Here is an example of annotating adducts with getAnnotation
ex.Adducts <- getAnnotation(ex.Isotopes, ppm = 10,
adinfo = positive.adinfo, polarity = "positive",
normalizeScore = TRUE)
#> Computing annotation
#> Annotation computed, updating peaklist
show(ex.Adducts)
#> anClique S4 object with 126 features
#> Features have been splitted into 17 cliques
#> 37 Features are isotopes
#> 84 features annotated
As we see from the summary
output, 178 of 275 features have annotation. Function getAnnotation
requires as input an adduct list, the parameter adinfo
. Users can use the default adduct list positive.adinfo
for positive charged adducts and negative.adinfo
for negative charged adducts. polarity
must be set, either to positive
or negative
. Lots of neutral masses are found when the clique groups have many features. In those cases, scoring all annotations could take much time as there are many possible combinations. To prevent this, neutral masses that likely will be in the final top annotations are selected and annotation is computed quickly. The selected masses have the highest frequency adducts and the largest number of adducts. For each clique group, all neutral masses are ordered depending on their score. A number of top scoring masses controlled by topmasstotal
parameter are selected. Additionally and for every feature, the ordered list of scored neutral masses is subsetted to only the neutral masses with adducts in that feature. Then a number of top scoring masses set by topmassf
parameter are selected in each sublist, and added to the set of selected masses. After the mass selection, and in cases of big cliques (size of a “big” clique is defined by parameter sizeanG
), annotation groups are splitted again in new non overlapping groups just taking into account the set of selected neutral masses.
getCliques
stores the annotation in the peaklist
of the anClique
object. Here we can see an overview of some annotated features in our sample:
features.clique6 <- getlistofCliques(ex.Adducts)[[6]]

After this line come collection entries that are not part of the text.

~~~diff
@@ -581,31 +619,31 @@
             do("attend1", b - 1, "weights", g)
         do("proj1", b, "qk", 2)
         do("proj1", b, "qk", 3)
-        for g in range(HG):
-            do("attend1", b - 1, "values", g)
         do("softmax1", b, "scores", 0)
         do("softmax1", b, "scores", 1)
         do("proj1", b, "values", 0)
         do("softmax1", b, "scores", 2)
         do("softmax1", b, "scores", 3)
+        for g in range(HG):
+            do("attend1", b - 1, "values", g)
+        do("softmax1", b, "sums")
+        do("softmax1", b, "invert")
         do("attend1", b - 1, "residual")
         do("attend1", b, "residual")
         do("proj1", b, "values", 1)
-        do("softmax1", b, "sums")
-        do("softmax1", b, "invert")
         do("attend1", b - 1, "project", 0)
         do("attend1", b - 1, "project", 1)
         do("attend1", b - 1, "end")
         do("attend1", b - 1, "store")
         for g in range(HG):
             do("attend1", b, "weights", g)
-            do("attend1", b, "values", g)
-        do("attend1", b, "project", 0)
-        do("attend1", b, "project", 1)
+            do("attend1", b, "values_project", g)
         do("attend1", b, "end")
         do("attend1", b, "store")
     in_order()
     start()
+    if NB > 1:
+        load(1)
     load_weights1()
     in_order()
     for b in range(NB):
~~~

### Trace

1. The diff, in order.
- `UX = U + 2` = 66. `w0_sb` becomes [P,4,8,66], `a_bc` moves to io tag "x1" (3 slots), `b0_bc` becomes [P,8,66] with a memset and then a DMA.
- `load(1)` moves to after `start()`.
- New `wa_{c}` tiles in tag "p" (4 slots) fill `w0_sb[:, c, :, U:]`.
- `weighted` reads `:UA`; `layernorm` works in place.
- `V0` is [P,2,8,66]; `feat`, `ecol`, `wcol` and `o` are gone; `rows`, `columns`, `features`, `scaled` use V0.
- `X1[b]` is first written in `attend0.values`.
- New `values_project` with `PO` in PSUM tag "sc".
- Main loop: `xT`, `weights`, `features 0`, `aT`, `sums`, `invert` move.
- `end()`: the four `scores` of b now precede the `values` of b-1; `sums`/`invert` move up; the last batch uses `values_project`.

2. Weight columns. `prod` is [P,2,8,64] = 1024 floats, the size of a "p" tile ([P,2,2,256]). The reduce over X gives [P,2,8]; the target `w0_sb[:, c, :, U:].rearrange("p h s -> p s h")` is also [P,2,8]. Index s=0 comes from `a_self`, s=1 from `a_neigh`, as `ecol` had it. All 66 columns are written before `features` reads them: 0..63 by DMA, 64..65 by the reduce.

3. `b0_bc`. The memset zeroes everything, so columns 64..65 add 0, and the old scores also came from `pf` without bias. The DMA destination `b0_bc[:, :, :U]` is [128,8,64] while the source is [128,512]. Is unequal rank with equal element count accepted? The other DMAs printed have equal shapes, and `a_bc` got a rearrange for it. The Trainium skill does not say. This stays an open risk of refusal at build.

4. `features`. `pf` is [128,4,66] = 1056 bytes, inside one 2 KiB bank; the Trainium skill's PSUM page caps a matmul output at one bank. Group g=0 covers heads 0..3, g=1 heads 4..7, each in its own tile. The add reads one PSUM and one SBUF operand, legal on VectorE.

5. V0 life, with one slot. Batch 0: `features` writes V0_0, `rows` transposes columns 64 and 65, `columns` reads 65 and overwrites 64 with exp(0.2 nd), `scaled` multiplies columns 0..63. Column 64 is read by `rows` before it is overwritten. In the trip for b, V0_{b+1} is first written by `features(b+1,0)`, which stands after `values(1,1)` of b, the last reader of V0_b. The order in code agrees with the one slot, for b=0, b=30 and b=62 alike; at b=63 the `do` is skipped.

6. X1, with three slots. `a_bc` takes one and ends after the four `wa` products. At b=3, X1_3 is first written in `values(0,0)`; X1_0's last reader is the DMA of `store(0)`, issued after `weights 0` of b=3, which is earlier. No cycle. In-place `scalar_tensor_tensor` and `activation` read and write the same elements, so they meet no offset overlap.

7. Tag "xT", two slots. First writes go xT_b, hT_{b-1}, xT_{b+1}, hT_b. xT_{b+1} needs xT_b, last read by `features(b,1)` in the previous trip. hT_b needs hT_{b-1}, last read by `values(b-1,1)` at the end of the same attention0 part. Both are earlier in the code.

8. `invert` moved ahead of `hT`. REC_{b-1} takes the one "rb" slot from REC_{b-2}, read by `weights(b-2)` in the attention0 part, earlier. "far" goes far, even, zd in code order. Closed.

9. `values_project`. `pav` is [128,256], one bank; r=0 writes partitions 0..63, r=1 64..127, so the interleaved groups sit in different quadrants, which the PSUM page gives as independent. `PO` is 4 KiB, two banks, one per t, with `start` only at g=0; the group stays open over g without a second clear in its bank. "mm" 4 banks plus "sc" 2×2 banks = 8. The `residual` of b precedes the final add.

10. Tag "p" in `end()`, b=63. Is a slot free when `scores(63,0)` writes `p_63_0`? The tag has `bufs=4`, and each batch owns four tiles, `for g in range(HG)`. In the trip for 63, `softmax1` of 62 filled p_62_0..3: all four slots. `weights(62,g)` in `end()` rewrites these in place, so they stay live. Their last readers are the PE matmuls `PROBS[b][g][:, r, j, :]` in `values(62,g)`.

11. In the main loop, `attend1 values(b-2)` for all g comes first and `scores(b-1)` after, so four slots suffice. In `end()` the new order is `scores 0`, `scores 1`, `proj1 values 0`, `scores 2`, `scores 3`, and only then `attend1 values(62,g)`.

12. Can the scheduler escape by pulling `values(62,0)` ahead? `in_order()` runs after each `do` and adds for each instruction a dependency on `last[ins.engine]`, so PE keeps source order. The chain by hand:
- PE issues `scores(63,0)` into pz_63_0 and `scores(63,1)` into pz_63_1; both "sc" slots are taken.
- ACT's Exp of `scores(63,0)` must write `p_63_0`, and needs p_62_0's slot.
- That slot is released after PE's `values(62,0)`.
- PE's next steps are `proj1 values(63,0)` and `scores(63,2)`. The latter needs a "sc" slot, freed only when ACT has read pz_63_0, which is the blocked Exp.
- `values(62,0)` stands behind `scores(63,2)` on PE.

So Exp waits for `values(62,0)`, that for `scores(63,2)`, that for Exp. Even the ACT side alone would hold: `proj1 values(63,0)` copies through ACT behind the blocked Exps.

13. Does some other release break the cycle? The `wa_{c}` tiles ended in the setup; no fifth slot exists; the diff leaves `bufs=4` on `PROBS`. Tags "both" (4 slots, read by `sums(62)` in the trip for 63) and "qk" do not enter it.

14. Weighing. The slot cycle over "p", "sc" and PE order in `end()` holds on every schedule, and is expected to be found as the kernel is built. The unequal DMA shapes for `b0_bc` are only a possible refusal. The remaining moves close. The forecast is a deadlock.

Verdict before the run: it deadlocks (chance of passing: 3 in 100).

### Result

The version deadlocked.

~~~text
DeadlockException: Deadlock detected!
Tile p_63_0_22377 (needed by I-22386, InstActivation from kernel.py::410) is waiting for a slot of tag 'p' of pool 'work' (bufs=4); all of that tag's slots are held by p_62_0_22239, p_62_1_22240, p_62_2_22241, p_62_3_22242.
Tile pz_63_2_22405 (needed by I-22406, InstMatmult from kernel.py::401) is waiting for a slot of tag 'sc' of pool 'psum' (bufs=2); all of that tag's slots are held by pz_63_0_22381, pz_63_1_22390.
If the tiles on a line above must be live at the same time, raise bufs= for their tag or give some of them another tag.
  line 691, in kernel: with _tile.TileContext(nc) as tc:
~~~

head(getPeaklistanClique(ex.Adducts)[features.clique6,
c("an1","mass1","an2", "mass2", "an3", "mass3", "an4", "mass4", "an5",
"mass5")], n = 10)
#> an1 mass1 an2 mass2 an3 mass3 an4
#> CP037 [M+K]+ 242.0805 NA [M+H+K]2+ 522.1188
#> CP038 [2M+H]+ 242.0805 [M+H]+ 484.1605 [M+Na]+ 462.1786 [M+H-H2O]+
#> CP039 NA [M+NH4]+ 484.1605 NA
#> CP040 [2M+K]+ 242.0805 [M+K]+ 484.1605 [M+H]+ 522.1188 [M+K-H2O]+
#> CP041 [Cat-H]+ 105.0583 [Cat]2+ 208.1014 [Cat-H]+ 105.0583 [Cat-H]+
#> CP042 [M+H-OH]+ 216.0768 [M+H]+ 199.0745 [M+H]+ 199.0745 [M+H]+
#> CP043 NA NA NA
#> CP044 [Cat]+ 118.0649 [Cat]+ 118.0649 [Cat]+ 118.0649 [Cat]+
#> CP045 [Cat-H2O]+ 216.0768 [Cat-H]+ 199.0745 [Cat-H]+ 199.0745 [Cat-H]+
#> CP046 [M+Na]+ 242.0805 [M-H+2Na]+ 220.0986 [M+Na]+ 242.0805 [M-H+2Na]+
#> mass4 an5 mass5
#> CP037 NA [M+H+K]2+ 522.1188
#> CP038 502.1711 [M+H-NH3]+ 501.1871
#> CP039 NA [M+H]+ 501.1871
#> CP040 502.1711 [M+H]+ 522.1188
#> CP041 105.0583 [Cat-H]+ 105.0583
#> CP042 199.0745 [M+H]+ 199.0745
#> CP043 NA NA
#> CP044 118.0649 [Cat]+ 118.0649
#> CP045 199.0745 [Cat-H]+ 199.0745
#> CP046 220.0986 [M-H+2Na]+ 220.0986
Now we have obtained the neutral mass and the adduct annotation for our features. We could use the neutral mass together with the retention time and MS/MS data to annotate more confidently some of these metabolites. We also know how many features in the dataset are isotopes. Finally, we have achieved a reduction in the complexity of our the dataset, from many features to a signficant smaller number annotated neutral masses that have different adducts and isotopes.
[1]: “CliqueMS: a computational tool for annotating in-source metabolite ions from LC-MS untargeted metabolomics data based on a coelution similarity network”. Oriol Senan, Antoni Aguilar-Mogas, Miriam Navarro, Jordi Capellades, Luke Noon, Deborah Burks, Oscar Yanes, Roger Guimerà and Marta Sales-Pardo. Bioinformatics. Accepted March 2019.